Florschütz’ aim does not appear to be personally to align himself with either of two philosophical standpoints, but rather to contrast the concepts they harbor, pungently demonstrating the important phases of Kant’s development, his vacillations and self-contradictions in cognitive paradigm—and his eventual reconciliation with Swedenborg. The dissertation also touches on the motivational duplicity in Kant’s attitude toward Swedenborg as evidenced in communications with some of his contemporaries.
Florschütz outlines the “große Linien” of his presentation at the end of section I.2, “Parallels between Kant and Swedenborg”:
Summarizing the foregoing, the following agreements logically emerge between Kant’s and Swedenborg’s metaphysical convictions, as also advanced by Carl du Prel:
- There exists another world than that which is apparent to the senses.
- There exists a transcendental being.
- This being exists simultaneously with the earthly person. These points logically entail:
- The inadequacy of self-awareness for the knowledge of our being.

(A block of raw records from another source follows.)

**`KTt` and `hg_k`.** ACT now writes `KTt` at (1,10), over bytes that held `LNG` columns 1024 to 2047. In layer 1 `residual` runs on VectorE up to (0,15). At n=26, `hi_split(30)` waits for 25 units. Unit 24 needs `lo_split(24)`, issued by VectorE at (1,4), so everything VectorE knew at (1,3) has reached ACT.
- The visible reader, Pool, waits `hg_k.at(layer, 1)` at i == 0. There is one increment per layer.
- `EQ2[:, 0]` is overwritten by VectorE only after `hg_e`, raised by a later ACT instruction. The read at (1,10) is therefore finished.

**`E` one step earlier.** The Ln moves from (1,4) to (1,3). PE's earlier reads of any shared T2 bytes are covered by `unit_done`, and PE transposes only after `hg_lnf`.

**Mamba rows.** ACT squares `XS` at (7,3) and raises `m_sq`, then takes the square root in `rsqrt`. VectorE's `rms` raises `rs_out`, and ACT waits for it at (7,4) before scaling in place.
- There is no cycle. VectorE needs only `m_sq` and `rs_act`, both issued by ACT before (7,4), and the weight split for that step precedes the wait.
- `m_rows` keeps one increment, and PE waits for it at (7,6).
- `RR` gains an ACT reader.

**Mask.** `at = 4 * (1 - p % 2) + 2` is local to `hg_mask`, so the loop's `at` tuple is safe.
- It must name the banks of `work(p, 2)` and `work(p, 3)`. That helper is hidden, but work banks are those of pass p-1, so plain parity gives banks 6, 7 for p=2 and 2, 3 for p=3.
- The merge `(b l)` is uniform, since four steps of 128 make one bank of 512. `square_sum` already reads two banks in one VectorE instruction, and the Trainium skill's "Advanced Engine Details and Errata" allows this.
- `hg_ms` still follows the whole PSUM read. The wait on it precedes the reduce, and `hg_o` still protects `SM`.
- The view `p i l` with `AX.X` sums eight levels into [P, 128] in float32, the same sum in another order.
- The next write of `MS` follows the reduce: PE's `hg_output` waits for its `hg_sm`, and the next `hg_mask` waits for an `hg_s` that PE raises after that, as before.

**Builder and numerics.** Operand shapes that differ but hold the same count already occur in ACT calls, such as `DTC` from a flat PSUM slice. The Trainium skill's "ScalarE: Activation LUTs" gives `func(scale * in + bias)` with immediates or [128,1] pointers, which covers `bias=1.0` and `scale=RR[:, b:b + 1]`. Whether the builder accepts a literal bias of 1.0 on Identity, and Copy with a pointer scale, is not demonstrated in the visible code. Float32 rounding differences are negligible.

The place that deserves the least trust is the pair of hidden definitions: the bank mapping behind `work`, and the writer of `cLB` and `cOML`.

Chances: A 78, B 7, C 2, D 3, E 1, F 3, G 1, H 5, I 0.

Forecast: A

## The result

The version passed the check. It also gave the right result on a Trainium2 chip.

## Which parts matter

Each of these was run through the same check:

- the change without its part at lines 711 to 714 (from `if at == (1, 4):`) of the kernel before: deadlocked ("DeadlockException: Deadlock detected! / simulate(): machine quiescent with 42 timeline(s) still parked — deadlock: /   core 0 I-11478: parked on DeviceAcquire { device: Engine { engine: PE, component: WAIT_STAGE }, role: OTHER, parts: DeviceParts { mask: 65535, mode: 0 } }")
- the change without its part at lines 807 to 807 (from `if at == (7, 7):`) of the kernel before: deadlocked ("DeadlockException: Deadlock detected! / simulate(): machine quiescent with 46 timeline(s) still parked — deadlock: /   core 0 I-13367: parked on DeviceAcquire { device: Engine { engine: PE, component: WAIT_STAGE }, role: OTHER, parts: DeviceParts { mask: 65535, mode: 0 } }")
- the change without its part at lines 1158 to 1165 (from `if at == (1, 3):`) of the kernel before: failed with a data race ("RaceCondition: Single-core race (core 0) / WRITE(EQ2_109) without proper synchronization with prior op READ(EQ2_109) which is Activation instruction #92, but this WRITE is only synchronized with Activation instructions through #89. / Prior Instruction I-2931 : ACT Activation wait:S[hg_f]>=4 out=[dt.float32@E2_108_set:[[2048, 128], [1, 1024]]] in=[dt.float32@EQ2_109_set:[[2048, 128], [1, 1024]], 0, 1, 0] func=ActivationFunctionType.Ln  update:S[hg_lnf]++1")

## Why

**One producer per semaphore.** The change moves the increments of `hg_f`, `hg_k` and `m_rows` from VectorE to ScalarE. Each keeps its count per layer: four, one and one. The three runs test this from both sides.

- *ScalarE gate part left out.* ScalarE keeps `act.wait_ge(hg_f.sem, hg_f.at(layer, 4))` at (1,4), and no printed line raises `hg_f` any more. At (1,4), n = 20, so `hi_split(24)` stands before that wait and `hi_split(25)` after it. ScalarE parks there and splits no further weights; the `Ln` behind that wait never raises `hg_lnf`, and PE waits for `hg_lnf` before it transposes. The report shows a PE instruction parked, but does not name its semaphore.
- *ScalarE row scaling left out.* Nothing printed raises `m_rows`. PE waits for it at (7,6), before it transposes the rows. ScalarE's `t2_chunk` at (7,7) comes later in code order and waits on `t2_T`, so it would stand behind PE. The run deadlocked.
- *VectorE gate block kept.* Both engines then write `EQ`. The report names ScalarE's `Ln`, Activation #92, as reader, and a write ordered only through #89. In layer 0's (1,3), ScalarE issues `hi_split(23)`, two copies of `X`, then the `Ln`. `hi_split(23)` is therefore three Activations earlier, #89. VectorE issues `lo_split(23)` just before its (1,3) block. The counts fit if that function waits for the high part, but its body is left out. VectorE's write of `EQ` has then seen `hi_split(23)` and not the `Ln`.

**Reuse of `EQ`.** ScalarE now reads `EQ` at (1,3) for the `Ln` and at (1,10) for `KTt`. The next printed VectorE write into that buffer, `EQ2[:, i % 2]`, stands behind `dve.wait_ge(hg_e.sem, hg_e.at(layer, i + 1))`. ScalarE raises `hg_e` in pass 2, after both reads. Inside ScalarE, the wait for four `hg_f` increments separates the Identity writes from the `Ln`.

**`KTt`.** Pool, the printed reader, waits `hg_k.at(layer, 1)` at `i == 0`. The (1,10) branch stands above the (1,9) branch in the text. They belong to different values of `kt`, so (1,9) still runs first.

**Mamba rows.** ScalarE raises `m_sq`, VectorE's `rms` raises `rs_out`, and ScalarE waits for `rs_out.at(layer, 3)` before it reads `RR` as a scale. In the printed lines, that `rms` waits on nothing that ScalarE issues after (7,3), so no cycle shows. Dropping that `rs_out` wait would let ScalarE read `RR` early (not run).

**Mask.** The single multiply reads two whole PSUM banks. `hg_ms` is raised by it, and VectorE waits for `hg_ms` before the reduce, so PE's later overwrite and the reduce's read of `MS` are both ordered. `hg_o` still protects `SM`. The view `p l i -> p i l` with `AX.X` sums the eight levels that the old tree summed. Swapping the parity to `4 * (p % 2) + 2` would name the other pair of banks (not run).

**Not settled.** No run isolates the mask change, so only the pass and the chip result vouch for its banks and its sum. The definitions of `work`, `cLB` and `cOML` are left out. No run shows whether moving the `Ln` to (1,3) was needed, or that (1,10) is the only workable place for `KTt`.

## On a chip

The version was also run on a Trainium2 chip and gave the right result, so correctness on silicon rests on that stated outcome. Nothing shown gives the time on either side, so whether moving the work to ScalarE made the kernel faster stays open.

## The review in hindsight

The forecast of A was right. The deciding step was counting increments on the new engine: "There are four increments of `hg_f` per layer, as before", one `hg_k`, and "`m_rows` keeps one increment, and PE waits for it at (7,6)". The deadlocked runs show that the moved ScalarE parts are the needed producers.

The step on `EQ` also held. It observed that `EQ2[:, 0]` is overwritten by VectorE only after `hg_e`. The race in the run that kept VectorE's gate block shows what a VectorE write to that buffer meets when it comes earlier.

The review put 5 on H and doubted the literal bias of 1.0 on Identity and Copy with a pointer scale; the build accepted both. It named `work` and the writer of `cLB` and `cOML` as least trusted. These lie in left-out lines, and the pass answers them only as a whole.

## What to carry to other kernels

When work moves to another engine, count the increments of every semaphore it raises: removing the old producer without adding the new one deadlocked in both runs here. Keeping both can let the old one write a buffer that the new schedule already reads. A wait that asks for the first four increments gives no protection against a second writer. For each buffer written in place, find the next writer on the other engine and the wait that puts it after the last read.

- The only partial involvement of our being in the material world.
- The pre-existence of the soul.
- The immortality of the soul.
- Birth as the incarnation of a transcendental being.
- Material existence as the exception, transcendental existence as the rule.

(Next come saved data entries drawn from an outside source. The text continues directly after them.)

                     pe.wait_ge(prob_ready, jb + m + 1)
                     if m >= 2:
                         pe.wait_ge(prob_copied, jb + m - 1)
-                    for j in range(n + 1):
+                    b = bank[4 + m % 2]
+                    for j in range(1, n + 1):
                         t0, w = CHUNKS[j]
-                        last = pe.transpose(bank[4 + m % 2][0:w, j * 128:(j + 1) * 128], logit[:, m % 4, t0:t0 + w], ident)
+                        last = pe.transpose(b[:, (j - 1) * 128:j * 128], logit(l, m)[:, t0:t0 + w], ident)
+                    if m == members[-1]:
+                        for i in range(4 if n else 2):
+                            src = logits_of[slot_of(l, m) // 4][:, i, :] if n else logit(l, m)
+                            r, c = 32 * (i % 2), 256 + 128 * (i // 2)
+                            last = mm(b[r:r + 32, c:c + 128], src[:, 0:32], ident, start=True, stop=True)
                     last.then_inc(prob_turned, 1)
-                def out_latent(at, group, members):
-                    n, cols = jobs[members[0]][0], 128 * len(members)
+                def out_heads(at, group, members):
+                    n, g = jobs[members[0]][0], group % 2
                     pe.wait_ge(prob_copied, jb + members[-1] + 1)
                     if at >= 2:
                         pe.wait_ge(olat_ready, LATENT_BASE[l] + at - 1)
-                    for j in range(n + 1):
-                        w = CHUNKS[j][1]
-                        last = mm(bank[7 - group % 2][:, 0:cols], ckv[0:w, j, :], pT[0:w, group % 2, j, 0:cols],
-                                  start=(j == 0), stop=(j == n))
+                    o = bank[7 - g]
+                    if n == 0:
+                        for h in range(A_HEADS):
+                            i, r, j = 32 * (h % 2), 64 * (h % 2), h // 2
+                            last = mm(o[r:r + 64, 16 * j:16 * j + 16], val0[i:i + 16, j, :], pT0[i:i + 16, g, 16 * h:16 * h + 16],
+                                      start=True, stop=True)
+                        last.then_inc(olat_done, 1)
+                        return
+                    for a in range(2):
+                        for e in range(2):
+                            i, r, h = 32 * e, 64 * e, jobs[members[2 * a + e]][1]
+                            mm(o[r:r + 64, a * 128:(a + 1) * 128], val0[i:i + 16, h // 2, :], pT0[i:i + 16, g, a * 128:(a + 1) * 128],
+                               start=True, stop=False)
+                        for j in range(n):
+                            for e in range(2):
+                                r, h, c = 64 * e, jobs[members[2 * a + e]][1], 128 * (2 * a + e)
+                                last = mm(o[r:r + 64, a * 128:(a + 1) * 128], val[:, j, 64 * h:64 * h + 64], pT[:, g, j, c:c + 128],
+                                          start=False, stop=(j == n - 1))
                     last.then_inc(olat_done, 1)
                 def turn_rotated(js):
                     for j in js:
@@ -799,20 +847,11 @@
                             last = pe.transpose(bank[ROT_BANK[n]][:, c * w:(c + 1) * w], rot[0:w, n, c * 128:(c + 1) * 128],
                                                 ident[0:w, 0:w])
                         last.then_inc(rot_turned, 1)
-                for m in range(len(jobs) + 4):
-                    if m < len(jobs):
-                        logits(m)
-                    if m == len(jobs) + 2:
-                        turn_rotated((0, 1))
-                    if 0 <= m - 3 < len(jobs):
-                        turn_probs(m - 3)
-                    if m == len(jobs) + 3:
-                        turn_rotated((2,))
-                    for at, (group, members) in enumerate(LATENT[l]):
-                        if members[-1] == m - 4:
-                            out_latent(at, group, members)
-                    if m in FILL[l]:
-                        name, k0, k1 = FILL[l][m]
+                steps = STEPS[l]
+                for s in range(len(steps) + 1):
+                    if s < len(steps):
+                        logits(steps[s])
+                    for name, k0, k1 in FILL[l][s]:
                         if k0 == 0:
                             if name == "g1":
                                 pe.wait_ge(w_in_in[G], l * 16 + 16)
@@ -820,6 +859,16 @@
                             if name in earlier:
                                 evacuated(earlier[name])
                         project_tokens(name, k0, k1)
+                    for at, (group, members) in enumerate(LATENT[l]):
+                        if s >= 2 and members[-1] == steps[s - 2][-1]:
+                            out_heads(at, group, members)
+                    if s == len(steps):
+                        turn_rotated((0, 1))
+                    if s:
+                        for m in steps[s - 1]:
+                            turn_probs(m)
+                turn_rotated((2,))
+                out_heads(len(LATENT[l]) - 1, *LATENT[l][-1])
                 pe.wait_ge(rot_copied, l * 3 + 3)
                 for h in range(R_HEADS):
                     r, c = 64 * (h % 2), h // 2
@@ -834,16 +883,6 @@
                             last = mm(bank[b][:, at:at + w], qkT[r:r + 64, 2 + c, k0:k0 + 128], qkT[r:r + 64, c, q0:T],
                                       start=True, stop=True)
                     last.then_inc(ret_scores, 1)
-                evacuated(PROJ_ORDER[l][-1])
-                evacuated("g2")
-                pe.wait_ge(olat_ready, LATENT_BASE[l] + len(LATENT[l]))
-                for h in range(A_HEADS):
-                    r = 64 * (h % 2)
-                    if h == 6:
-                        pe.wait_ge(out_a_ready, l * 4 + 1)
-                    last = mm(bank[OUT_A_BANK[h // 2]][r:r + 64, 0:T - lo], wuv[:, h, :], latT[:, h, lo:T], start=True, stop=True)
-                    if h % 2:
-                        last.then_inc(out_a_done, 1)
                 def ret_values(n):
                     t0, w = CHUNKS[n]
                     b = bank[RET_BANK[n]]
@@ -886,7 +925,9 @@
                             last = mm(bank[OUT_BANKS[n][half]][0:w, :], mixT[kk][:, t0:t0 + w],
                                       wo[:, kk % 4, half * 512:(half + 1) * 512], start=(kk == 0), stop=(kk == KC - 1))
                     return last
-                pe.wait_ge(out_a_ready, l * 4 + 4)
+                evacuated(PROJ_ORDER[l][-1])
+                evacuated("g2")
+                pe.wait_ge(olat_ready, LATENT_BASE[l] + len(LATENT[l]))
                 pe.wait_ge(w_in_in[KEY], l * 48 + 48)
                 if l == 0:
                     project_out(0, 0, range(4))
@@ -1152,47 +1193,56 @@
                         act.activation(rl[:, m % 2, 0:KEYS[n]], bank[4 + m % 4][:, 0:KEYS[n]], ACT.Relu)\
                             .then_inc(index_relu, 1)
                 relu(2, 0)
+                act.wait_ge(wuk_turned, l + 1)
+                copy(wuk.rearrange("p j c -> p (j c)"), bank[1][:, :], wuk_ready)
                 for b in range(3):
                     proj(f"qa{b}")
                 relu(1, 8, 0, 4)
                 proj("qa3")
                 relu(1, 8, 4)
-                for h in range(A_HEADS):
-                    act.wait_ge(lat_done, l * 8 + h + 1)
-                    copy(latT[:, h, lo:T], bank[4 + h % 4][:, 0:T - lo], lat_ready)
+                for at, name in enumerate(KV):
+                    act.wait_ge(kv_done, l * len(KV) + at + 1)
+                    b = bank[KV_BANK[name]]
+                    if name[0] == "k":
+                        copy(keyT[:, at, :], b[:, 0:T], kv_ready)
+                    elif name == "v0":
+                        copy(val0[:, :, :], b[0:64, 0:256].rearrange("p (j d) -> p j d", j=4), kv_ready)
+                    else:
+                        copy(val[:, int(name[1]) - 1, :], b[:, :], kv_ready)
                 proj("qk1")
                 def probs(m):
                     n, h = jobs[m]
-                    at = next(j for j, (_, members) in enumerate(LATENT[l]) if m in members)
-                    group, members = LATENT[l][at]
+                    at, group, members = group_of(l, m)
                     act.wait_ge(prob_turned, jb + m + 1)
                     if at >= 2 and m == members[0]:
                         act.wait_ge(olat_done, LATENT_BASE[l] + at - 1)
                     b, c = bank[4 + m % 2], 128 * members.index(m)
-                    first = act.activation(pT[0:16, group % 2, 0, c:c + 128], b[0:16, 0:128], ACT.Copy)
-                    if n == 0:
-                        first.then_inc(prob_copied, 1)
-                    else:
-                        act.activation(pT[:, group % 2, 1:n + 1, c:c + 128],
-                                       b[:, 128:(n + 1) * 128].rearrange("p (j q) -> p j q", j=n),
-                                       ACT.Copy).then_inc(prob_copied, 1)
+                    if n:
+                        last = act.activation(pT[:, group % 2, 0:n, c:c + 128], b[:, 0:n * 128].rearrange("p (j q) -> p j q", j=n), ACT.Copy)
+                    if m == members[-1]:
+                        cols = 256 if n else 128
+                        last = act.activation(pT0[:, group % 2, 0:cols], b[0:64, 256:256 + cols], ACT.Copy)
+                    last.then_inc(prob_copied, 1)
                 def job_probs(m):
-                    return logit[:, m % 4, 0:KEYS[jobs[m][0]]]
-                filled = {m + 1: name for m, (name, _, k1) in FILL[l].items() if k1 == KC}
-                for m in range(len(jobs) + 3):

- The need for a rational psychology for proving the soul’s existence.
- The voice of conscience as the voice of the transcendental being.
- The ‘Beyond’ as simply what lies on the other side of the threshold of perception.

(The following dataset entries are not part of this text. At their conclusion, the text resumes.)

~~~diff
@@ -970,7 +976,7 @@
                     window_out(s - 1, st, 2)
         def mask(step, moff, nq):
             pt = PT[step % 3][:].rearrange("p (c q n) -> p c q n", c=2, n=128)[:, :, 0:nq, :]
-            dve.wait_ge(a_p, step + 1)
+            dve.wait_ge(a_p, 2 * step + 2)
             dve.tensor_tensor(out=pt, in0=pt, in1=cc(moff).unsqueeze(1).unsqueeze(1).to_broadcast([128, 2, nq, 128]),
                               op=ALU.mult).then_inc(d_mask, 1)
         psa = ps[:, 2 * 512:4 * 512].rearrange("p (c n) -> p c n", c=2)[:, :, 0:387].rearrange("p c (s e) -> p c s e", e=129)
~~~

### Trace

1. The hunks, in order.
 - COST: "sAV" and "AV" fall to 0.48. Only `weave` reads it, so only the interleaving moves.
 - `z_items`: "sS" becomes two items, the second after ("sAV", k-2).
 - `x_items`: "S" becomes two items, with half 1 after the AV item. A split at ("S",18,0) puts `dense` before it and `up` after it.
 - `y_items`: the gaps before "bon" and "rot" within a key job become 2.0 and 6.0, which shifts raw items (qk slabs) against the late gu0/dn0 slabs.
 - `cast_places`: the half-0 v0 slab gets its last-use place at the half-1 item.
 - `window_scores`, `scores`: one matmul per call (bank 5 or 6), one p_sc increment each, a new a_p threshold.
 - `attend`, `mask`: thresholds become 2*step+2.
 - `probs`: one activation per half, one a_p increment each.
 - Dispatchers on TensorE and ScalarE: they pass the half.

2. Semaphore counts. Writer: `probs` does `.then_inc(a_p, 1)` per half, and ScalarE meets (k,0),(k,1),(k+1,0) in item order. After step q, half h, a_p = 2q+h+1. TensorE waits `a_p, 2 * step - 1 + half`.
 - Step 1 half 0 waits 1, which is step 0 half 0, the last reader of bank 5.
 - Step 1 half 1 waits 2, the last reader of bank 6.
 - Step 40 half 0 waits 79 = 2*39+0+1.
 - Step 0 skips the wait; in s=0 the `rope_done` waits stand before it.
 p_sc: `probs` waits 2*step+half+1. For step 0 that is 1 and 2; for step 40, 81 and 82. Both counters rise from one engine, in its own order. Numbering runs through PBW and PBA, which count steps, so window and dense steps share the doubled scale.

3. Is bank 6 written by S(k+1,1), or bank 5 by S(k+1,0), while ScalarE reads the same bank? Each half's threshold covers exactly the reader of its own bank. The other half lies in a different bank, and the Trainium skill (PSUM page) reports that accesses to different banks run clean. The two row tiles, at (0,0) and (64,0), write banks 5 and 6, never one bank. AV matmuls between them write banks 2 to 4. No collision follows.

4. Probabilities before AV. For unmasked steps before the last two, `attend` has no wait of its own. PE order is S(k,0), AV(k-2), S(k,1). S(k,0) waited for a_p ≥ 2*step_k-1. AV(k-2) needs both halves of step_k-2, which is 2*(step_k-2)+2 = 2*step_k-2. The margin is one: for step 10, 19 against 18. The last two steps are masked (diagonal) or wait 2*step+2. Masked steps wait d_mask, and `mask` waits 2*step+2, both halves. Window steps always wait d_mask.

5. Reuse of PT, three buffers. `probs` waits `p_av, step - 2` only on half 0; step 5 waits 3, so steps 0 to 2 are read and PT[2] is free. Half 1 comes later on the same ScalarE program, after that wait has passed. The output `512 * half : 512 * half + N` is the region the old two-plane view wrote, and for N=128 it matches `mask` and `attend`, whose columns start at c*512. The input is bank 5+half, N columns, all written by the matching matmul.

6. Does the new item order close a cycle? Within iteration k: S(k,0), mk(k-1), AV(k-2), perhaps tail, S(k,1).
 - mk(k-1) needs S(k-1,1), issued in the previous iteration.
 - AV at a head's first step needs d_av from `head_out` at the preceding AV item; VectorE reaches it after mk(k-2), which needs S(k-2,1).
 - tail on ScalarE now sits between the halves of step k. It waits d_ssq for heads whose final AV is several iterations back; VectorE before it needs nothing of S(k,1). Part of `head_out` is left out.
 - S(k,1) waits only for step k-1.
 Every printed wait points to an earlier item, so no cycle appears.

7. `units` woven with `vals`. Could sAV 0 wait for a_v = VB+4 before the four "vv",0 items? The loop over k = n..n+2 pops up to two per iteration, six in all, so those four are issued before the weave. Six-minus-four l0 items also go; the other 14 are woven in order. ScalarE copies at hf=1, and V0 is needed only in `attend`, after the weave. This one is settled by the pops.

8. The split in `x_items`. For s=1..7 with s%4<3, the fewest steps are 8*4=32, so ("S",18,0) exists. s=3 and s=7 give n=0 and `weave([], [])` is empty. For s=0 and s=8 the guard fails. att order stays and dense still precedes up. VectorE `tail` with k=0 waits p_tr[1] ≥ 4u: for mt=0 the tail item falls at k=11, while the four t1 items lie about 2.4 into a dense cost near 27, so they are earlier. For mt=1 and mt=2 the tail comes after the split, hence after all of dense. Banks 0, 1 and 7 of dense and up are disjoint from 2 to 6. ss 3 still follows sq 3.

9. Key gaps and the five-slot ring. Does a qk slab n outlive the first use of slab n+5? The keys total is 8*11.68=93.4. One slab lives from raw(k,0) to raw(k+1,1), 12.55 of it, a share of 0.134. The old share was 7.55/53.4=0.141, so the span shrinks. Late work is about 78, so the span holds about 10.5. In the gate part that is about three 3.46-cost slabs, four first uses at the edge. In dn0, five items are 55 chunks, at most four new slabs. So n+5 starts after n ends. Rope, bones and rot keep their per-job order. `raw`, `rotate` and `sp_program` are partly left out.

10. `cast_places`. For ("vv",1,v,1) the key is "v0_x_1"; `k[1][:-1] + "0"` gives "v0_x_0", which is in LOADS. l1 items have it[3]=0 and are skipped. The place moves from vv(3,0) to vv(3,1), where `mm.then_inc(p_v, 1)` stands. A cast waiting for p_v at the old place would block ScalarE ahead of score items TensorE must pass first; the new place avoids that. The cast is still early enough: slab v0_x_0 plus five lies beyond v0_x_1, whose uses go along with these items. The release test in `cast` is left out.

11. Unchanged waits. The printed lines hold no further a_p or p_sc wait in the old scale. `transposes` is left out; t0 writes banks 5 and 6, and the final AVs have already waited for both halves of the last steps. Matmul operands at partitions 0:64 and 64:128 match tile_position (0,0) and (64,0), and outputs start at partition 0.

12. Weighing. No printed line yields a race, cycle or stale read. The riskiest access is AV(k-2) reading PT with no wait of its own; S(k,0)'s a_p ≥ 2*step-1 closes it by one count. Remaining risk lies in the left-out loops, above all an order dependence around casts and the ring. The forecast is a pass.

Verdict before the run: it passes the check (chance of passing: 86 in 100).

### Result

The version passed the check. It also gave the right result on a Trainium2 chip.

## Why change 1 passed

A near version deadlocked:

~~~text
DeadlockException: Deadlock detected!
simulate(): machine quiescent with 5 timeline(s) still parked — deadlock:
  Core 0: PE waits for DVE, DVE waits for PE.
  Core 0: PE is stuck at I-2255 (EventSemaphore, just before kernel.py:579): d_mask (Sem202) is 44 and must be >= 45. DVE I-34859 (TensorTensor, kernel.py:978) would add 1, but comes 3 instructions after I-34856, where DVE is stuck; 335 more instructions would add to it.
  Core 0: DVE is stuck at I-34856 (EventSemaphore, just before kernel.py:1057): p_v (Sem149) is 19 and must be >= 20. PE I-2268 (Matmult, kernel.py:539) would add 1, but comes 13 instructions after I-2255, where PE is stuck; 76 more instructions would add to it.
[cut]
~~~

It was my pleasure to meet Gottlieb Florschütz at the Wolfenbüttel Swedenborg Symposium in 1988, and to introduce him to the Swedenborg Scientific Association, which has sponsored this translation. It has also been my privilege to share with Rev. Kurt Nemitz the task of translating Swedenborg’s Hidden Influence on Kant (Swedenborgs verborgene Wirkung auf Kant) into English.
All in all, Dr. Florschütz leaves me impressed with a fine document that does indeed further expose the hidden, but in the last analysis unquestionable, influence of Swedenborg on Immanuel Kant, who, as Florschütz emphasizes, had long been preoccupied with the concept and intrigued by the possibility of human glimpses into the world of mind—the intelligible Welt.”
—J. Durban Odhner, PhD
About the Author
Author Dr. Gottlieb Florschütz, born at Passau in Germany in 1962, is a German philosopher living in Kiel, Germany, who wrote this dissertation on Kant and Swedenborg. He is currently working at the University of Kiel giving courses in philosophy and film, and writes esoteric philosophic books.